How does one know if the price of an options leg is expensive or not? Is looking at the IV of that strike relative to its historic IV the only way to do it?
The Black Scholes Option Pricing Model: The Model or Formula calculates an theoretical value of an option based on 6 variables. These variables are: Whether the option is a call or a put The current underlying stock price The time left until the option's expiration date The strike price of the option The risk-free interest rate The volatility of the stock
That's going vary according to "what's happening now"... with the market in general and with a particular issue and current fundamentals. I don't know how you can "put a number" on that.
IMO: Terminology a bit to vague to provide helpful response. "expensive" relative to what? Consider what you are desiring to accomplish, then focus on more precise objective. Since you mention historic IV, you may be considering whether a specific term/strike is expected to decrease in value due to your expectation that volatility is elevated more than normal. It may aid to consider more of how you expect to exploit a perceived edge, and gain a bit more focus on your evaluation. (how much time will you be in the trade, and what other conditions will impact your decision). Perhaps consider if the specific strike price is in balance with the neighboring strikes (perhaps concavity in the IV surface near your interest point) that may influence you strike choice. Observation of the IV surface near the point in time you expect to exit the trade (assuming you do enough of these to desire statistical bias on your side). [errata: not really statistical bias... More like where the market expects it to go based on current info]

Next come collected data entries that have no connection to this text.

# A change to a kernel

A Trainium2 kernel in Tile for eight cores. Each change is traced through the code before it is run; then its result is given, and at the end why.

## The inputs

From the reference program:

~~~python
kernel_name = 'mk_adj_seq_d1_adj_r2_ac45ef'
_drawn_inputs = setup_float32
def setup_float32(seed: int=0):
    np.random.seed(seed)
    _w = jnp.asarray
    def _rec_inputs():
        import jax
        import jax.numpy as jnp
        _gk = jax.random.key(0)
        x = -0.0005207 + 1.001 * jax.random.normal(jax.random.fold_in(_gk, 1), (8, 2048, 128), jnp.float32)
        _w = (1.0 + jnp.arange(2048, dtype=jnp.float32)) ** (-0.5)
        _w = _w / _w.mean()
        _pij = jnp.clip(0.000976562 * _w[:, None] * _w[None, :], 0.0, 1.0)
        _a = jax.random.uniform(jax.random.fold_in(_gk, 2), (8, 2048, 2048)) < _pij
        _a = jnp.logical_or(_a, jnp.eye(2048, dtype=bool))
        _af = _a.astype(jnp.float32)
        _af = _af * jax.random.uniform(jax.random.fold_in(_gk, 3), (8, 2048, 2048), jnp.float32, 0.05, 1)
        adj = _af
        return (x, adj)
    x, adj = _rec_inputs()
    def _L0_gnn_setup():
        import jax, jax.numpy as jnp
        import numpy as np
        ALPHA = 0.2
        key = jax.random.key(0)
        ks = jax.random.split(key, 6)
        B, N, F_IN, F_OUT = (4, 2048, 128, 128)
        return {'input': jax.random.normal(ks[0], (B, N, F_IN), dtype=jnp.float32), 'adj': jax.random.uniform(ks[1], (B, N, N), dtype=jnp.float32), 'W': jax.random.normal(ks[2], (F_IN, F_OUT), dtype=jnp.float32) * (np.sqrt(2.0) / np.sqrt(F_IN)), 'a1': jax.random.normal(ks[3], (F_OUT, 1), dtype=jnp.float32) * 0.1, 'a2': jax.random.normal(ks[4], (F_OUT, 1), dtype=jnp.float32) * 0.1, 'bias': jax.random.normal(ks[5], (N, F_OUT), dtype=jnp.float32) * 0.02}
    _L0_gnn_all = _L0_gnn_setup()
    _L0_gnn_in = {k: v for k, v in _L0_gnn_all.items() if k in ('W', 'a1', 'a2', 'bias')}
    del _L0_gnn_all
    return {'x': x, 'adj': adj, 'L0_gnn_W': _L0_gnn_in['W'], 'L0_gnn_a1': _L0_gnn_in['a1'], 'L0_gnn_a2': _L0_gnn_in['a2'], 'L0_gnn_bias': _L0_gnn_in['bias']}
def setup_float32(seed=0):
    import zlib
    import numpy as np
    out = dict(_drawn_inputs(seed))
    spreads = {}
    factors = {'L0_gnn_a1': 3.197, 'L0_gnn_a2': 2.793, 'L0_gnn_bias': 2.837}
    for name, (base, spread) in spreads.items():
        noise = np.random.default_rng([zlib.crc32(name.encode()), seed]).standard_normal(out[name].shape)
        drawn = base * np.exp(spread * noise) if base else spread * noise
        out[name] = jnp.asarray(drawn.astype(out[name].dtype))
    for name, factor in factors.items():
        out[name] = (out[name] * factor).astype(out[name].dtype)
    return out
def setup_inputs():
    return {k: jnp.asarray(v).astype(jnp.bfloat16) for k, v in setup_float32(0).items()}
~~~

Look at the IV skew of the option leg relative to the other legs of the spread. If you're trading a call spread where you're buying a 10% IV call and selling a 12% IV call, the skew is in your favor. You'll be paying less extrinsic premium on the 10% IV long strike and you're selling more extrinsic premium on the 12% IV strike. If you have a specific trade in mind, post a screenshot so we can evaluate it.
A more intuitive way is to ask yourself what you believe forward volatility will look like. Vol is only cheap or expensive when you have a view of it going forward. If volatility is 30 and it's never reached that level, but I believe it's going to 40 by historical measure it may be wildly expensive when in reality my forecast means I view it as cheap. BTW if it's the only strike/expiration that is really out of line there is potentially a really good opportunity to create a ratio or a fly at very favorable prices and I'd be asking myself why the MM trade engines didn't just arb it out.